There is a third major contribution made by these pioneers of chaos and complexity: this contribution concerns the measurement of complex phenomena. Complex systems are difficult to measure because they are inherently unpredictable and vulnerable to slight shifts in initial conditions (the so-called “butterfly” effect). However, this isn’t the whole story. Complex systems have many nooks-and-crannies that are not easily measured; furthermore there are many different ways in which measures can be taken and many different ways to interpret the data that have been gathered. We can’t measure, let alone predict, the exact amount of “real” money that is lost during a specific stock market downturn, nor can we determine whether or not global warning (or global climate instability) is a reality.

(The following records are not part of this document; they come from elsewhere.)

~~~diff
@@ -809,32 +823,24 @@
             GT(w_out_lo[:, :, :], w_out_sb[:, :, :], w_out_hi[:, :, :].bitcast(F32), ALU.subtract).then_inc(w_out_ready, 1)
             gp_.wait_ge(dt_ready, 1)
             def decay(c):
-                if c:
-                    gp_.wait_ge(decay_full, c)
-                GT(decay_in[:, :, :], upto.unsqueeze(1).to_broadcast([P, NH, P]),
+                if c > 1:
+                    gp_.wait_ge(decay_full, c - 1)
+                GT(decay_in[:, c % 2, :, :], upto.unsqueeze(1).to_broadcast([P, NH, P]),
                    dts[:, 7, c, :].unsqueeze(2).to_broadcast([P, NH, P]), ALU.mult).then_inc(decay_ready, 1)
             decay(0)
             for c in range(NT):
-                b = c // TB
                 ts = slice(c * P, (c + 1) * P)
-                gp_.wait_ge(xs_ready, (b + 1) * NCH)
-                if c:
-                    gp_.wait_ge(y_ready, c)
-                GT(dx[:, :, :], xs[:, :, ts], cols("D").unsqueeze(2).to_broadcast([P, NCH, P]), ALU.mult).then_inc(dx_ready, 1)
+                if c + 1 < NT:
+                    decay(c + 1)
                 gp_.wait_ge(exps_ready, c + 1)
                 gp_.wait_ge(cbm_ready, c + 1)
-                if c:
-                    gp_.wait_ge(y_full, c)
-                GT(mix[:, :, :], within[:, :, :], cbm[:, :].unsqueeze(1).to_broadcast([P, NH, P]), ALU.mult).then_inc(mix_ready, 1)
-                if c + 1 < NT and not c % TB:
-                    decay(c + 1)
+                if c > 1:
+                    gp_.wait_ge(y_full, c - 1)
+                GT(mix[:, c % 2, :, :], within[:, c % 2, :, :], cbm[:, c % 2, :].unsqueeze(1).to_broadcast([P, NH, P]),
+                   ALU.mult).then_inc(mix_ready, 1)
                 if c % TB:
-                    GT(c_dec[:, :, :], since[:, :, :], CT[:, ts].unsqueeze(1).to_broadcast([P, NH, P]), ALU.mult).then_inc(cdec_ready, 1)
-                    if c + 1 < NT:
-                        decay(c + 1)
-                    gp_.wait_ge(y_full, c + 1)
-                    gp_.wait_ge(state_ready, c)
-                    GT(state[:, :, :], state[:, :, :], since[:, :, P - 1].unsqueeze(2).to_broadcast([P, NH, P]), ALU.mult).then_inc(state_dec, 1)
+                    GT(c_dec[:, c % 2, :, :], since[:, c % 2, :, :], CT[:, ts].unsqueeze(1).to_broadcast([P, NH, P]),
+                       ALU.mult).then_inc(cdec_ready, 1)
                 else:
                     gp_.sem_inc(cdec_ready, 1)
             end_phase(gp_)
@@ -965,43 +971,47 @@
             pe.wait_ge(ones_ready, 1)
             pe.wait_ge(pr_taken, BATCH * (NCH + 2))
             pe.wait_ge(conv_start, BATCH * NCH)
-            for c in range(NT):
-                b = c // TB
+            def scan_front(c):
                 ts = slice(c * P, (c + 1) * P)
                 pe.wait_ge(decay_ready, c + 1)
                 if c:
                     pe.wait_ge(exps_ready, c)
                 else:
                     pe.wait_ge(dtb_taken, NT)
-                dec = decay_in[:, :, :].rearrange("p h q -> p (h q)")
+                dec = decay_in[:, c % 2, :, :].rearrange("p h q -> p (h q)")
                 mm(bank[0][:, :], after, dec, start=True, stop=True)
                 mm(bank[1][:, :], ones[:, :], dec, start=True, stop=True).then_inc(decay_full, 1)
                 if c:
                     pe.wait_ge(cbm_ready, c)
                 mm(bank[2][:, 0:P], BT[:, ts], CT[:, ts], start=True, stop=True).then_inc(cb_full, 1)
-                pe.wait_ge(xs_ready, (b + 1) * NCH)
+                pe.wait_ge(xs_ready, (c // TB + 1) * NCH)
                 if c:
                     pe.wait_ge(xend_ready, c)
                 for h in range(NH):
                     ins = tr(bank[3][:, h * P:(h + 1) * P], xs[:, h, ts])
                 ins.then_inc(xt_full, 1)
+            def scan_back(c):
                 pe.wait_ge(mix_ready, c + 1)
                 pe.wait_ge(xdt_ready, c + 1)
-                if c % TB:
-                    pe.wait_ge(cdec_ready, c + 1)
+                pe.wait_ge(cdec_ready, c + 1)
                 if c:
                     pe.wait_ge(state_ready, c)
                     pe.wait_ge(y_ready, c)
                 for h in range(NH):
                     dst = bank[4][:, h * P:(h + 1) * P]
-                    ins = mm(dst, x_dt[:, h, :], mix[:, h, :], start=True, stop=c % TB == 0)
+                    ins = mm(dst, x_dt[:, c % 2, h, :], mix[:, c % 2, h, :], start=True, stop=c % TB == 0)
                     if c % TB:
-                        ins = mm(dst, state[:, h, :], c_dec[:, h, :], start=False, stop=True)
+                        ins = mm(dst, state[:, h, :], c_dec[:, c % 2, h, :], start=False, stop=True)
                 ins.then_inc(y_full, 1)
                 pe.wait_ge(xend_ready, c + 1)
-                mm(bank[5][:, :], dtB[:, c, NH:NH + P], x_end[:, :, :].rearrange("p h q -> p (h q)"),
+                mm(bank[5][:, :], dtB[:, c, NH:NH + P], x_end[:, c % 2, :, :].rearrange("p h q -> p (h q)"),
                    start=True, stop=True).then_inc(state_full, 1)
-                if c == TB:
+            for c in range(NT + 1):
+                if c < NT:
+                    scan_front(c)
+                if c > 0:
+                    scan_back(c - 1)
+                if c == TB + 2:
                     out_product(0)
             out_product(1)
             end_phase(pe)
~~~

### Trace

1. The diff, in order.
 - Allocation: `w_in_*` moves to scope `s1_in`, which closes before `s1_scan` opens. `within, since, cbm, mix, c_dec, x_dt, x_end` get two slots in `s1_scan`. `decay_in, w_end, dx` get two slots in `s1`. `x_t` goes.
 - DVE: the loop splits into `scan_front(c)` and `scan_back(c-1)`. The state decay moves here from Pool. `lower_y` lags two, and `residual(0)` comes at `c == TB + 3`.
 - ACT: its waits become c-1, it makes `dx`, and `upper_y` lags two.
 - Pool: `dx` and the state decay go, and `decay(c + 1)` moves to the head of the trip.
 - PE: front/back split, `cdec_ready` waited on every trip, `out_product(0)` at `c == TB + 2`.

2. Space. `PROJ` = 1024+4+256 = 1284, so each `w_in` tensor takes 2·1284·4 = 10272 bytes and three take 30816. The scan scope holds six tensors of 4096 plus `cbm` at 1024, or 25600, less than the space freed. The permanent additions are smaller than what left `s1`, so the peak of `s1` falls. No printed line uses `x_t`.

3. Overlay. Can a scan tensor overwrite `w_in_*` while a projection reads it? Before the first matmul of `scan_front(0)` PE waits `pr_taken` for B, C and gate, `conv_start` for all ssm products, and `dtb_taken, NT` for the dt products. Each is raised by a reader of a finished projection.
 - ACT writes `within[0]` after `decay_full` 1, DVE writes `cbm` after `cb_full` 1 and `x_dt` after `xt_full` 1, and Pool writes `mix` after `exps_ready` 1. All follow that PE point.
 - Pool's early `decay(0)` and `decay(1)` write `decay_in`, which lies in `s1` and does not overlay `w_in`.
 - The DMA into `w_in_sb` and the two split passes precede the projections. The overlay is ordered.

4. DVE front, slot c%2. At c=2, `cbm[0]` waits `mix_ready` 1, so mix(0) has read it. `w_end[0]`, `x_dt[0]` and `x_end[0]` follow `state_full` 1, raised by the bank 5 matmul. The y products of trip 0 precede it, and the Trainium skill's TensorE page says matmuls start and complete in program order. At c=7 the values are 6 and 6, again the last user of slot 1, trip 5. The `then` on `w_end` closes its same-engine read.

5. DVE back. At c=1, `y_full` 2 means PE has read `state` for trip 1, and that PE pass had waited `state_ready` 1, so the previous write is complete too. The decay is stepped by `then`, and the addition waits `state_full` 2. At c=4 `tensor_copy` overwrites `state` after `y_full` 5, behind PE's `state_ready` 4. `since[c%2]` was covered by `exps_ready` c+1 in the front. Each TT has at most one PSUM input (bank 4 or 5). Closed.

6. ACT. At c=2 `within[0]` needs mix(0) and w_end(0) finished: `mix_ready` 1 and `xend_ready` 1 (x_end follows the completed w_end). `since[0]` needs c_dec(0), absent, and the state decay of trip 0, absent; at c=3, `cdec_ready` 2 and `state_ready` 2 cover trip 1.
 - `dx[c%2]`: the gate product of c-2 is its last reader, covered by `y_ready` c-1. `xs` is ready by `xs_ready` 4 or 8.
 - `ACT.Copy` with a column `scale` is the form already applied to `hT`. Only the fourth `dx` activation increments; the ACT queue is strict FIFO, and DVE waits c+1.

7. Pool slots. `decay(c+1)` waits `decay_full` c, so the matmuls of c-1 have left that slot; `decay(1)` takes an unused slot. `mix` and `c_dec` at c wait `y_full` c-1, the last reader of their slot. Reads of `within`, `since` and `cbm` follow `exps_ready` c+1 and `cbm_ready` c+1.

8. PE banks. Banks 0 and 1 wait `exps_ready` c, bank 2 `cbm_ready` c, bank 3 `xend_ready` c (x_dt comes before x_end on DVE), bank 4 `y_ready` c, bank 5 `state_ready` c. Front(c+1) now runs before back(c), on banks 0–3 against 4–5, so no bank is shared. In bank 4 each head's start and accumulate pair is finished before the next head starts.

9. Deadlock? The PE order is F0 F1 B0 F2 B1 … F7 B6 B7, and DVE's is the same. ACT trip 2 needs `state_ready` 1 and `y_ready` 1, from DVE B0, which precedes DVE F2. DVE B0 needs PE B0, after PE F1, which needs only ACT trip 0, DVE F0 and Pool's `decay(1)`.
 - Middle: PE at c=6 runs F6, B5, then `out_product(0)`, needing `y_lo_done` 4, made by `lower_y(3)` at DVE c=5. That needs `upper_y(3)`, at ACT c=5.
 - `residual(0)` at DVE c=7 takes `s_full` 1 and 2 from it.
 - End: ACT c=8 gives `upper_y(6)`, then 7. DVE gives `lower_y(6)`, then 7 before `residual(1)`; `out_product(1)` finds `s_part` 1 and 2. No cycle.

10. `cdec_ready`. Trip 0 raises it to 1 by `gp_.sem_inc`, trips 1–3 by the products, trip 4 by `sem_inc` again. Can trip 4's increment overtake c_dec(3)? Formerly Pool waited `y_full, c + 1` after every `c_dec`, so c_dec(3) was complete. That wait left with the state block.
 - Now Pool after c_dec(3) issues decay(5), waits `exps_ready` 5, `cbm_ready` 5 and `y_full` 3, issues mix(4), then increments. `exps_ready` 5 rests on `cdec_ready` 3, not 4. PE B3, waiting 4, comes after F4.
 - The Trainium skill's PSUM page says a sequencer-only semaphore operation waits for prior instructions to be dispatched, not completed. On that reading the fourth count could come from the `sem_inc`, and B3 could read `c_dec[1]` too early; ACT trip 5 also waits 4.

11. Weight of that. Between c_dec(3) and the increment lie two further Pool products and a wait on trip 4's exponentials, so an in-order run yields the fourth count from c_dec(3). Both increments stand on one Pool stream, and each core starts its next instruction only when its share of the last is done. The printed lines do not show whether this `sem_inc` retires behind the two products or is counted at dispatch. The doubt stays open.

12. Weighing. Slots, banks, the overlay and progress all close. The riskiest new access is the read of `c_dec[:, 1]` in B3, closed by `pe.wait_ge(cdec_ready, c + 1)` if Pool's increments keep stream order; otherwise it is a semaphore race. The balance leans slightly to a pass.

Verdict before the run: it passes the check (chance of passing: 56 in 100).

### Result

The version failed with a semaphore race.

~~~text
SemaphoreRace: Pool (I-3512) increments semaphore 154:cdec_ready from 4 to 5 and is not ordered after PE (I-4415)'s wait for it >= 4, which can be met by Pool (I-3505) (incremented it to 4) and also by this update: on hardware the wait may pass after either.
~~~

It seems that the tool being used to measure a complex phenomenon may have as great an impact on the outcomes of the measurement process as the nature of the phenomenon being measured. The very act of attending to a phenomenon changes it in a fundamental way when we choose to measure this phenomenon, For instance, if we measure something up close, we obtain a quite different outcome, then if we measure it at a distance: we can predict with considerable accuracy how many people in the United States will choose to eat Cheerios for breakfast today, but we cannot predict with any success if George or Susan will choose to eat Cheerios today. If we ask George or Susan if they will be eating Cheerios, then this question will itself influence their decision.